What the task asks: Return the lines below in which the string "split" occurs.

Records from a collection:

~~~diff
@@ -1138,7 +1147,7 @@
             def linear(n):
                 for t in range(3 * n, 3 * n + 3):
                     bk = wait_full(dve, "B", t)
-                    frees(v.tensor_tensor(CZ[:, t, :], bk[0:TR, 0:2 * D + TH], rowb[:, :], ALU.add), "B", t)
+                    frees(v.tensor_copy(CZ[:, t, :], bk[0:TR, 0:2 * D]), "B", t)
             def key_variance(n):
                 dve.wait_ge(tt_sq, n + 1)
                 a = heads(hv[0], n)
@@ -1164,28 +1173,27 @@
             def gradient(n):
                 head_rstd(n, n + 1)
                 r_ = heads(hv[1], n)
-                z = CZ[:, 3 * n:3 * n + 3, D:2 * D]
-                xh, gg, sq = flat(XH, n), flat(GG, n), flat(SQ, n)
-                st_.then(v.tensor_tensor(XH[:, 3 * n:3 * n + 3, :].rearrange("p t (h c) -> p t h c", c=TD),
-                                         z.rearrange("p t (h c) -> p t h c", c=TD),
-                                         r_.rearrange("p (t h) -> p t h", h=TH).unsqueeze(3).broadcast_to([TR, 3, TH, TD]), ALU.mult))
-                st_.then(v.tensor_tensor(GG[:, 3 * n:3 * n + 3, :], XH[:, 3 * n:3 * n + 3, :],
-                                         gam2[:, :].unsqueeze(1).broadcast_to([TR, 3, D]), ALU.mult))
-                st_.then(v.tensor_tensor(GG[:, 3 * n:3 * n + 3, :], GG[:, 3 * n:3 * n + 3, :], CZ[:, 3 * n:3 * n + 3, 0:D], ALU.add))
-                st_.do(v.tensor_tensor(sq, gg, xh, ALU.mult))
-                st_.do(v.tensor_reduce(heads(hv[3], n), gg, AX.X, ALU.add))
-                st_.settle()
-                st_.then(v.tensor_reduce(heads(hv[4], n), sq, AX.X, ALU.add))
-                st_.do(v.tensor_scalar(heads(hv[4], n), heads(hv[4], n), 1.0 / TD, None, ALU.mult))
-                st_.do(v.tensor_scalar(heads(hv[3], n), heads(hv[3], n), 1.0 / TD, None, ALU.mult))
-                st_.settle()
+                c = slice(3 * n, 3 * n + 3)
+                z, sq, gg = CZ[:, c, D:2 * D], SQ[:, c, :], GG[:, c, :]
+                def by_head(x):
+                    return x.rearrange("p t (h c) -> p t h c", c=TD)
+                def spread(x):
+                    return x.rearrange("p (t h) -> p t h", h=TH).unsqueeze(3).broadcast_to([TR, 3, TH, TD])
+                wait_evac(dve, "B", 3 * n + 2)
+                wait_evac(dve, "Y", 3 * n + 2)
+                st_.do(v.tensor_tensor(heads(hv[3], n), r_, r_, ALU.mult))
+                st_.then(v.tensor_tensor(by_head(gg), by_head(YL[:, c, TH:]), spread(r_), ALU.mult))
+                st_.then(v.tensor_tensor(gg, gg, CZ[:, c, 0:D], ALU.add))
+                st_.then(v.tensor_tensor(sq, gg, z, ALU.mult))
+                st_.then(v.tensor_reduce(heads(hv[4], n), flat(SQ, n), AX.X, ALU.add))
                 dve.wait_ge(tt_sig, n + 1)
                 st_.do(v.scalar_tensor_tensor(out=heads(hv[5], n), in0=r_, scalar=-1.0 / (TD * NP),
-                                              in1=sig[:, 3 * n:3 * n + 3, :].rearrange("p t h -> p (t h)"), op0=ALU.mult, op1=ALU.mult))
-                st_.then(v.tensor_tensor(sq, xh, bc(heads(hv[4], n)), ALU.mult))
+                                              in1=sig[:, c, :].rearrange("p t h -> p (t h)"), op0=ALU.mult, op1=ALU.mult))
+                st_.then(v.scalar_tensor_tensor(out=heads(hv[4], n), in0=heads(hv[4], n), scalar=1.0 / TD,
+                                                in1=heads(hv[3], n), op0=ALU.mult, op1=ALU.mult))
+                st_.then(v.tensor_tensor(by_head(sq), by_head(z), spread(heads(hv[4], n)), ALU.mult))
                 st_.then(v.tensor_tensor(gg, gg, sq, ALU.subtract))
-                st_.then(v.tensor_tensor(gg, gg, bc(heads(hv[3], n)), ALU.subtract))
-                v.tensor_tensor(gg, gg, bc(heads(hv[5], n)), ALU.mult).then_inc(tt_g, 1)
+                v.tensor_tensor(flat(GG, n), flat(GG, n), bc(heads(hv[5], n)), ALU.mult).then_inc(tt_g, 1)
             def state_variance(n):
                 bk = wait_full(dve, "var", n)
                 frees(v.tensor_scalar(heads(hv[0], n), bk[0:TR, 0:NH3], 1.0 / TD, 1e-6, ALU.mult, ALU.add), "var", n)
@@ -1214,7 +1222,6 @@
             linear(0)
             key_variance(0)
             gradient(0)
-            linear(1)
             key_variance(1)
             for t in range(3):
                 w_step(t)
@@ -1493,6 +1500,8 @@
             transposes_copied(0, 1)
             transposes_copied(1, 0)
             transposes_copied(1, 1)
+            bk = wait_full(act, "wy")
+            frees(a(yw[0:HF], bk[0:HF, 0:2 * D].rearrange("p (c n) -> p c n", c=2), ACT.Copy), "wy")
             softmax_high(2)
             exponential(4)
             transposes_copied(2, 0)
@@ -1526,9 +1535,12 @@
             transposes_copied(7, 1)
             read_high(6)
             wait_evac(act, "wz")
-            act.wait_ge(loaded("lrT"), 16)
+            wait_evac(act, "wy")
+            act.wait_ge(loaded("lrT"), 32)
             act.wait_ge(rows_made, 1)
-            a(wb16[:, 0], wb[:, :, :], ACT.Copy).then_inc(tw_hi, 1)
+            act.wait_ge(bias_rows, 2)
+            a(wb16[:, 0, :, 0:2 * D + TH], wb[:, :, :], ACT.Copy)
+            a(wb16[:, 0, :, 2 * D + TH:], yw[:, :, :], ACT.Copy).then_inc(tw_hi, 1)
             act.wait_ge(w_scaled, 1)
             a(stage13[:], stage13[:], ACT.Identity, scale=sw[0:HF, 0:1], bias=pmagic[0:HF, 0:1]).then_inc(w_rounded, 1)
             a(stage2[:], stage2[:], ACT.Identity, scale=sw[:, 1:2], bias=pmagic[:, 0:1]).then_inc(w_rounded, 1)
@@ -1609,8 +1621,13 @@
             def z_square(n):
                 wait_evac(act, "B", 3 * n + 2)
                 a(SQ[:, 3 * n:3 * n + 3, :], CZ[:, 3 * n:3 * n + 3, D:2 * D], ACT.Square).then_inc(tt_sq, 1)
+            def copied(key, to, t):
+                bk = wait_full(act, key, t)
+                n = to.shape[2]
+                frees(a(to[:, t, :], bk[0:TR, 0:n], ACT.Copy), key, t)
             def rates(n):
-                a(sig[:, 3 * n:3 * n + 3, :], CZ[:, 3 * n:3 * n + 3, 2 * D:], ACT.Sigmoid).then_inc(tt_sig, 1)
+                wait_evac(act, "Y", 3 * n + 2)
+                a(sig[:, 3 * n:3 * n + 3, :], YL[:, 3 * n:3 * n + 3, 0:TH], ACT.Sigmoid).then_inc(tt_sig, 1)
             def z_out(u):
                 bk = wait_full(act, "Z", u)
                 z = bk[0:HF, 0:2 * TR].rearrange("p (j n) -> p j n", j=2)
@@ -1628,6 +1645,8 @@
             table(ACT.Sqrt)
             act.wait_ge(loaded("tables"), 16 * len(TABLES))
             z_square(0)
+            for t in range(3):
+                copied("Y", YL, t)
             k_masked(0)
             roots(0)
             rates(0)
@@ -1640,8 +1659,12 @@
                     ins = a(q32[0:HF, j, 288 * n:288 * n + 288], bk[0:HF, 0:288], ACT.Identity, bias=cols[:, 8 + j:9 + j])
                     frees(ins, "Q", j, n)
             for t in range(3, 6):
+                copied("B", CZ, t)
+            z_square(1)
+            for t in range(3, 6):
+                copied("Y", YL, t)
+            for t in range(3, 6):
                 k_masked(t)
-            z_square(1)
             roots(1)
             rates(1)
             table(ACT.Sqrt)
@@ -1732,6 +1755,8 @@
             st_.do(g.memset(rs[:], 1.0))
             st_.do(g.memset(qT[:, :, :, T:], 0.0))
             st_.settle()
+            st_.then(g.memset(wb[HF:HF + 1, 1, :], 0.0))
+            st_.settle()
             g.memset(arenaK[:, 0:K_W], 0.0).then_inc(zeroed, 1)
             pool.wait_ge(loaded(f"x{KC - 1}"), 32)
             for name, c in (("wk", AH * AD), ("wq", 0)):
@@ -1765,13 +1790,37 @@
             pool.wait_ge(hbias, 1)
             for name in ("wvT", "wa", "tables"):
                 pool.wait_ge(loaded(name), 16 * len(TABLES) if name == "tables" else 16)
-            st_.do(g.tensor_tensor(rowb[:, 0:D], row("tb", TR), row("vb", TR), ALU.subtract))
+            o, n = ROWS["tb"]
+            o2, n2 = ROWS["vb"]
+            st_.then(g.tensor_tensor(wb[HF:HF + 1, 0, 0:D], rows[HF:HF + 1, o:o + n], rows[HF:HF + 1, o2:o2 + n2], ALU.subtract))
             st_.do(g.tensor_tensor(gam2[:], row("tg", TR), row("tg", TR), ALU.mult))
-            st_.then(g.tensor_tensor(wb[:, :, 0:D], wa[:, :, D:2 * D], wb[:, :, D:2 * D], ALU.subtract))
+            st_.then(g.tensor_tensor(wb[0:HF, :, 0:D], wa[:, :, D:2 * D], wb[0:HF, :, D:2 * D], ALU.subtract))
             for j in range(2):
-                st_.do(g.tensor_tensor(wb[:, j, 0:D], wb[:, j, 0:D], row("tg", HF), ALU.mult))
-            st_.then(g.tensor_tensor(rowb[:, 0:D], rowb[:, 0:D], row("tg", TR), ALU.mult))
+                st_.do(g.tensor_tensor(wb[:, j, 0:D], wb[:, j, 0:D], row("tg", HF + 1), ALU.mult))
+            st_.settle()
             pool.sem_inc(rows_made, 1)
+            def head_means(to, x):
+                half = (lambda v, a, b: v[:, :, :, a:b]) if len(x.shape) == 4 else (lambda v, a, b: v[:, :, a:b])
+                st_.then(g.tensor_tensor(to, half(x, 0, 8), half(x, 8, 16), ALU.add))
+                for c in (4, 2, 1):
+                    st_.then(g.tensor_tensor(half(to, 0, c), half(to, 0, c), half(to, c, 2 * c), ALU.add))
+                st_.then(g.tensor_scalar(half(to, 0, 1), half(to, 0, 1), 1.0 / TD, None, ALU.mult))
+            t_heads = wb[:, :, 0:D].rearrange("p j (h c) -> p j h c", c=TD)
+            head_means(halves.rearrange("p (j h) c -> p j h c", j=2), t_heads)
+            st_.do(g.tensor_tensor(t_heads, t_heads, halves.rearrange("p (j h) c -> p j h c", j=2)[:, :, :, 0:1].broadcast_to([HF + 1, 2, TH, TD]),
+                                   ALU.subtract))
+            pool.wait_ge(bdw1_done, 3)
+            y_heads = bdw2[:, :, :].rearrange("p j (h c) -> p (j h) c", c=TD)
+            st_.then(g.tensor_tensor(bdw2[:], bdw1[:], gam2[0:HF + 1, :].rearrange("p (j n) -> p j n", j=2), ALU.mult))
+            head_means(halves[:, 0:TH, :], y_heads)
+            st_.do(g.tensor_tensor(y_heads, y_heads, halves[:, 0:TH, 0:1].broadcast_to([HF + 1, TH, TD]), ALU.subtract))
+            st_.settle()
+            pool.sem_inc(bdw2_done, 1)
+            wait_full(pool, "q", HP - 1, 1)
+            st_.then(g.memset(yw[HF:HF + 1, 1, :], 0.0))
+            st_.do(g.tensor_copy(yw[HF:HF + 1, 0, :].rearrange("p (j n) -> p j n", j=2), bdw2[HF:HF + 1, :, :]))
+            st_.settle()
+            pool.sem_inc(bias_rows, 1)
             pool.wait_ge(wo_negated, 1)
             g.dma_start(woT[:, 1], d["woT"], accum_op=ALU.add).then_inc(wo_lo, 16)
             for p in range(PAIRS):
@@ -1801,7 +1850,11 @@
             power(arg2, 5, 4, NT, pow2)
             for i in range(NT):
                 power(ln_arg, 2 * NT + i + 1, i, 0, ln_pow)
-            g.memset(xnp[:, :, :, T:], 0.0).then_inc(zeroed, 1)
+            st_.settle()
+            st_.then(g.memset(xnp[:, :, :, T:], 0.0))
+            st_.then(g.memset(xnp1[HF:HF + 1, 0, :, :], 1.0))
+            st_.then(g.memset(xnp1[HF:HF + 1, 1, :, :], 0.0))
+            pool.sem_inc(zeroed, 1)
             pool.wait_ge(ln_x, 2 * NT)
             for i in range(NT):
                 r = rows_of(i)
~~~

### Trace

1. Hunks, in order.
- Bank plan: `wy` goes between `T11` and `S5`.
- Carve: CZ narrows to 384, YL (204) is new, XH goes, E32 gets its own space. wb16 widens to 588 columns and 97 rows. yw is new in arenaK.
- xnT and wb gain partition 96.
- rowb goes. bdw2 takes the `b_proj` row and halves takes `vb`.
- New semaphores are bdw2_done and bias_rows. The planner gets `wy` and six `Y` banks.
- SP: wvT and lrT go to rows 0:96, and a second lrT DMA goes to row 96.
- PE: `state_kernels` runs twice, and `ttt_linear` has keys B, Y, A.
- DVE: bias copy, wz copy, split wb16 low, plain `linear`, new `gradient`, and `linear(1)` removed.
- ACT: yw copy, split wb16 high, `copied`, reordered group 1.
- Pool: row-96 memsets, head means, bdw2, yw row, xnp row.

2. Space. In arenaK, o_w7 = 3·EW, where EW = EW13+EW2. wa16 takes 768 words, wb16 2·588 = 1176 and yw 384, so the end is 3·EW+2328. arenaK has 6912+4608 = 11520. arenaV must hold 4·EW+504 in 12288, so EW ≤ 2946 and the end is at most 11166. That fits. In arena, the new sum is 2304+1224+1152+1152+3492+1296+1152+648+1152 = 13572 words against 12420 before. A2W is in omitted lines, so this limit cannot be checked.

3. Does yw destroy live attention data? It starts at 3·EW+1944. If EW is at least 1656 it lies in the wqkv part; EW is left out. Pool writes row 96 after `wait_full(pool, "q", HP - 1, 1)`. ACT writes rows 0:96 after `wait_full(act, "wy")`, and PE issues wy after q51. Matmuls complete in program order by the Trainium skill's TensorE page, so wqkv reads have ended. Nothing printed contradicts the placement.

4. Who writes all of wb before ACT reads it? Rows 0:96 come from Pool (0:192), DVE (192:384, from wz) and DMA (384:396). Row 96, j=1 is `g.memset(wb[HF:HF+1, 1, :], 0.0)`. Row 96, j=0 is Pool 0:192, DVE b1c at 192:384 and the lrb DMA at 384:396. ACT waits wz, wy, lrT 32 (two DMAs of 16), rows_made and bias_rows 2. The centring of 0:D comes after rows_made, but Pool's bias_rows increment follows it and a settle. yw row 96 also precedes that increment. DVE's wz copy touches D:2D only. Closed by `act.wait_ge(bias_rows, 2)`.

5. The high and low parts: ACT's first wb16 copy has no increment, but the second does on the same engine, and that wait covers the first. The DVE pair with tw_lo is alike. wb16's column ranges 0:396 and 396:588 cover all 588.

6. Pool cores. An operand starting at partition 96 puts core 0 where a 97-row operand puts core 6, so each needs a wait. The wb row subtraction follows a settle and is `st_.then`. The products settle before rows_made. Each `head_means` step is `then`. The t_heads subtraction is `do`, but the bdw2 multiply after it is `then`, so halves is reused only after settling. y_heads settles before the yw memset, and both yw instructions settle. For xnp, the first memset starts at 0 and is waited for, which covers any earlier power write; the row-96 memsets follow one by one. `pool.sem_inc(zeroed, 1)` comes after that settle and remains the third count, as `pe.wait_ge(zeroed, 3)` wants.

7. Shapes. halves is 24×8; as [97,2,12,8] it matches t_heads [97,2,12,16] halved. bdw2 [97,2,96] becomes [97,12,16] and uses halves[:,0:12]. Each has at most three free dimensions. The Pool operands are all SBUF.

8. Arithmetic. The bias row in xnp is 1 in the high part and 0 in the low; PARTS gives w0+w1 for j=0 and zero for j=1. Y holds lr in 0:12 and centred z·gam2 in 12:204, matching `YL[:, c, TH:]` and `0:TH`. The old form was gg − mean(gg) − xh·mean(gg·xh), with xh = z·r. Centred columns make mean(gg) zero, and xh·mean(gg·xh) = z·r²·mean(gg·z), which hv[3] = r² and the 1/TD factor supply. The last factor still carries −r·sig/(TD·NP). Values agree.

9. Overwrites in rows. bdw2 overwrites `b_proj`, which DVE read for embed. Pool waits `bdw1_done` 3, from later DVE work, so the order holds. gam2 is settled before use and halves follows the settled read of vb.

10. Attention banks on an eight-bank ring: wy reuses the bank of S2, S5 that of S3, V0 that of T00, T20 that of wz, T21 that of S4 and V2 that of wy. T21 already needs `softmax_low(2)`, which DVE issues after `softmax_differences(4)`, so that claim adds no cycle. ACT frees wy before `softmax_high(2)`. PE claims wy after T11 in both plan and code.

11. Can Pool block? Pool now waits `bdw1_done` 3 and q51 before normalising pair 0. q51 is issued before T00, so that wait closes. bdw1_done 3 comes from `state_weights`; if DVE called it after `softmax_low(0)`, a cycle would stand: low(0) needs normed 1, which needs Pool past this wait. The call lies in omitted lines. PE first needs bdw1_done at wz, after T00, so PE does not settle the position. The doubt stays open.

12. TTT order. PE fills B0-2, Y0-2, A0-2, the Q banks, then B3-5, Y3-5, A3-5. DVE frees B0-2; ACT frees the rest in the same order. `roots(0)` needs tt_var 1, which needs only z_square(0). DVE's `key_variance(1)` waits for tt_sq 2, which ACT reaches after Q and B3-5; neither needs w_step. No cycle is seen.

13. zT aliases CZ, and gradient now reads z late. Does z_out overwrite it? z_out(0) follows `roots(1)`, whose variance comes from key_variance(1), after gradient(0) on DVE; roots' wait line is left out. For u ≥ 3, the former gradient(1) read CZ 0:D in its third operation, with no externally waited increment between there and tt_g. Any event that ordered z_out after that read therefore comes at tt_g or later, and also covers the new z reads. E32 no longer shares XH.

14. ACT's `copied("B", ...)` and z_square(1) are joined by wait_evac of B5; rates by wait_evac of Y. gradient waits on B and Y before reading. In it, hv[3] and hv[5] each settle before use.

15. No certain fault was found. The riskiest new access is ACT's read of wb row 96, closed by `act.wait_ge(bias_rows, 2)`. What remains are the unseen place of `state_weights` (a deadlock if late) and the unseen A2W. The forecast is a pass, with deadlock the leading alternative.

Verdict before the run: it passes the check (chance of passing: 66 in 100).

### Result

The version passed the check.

Response area:
- DVE: bias copy, wz copy, split wb16 low, plain `linear`, new `gradient`, and `linear(1)` removed.
- ACT: yw copy, split wb16 high, `copied`, reordered group 1.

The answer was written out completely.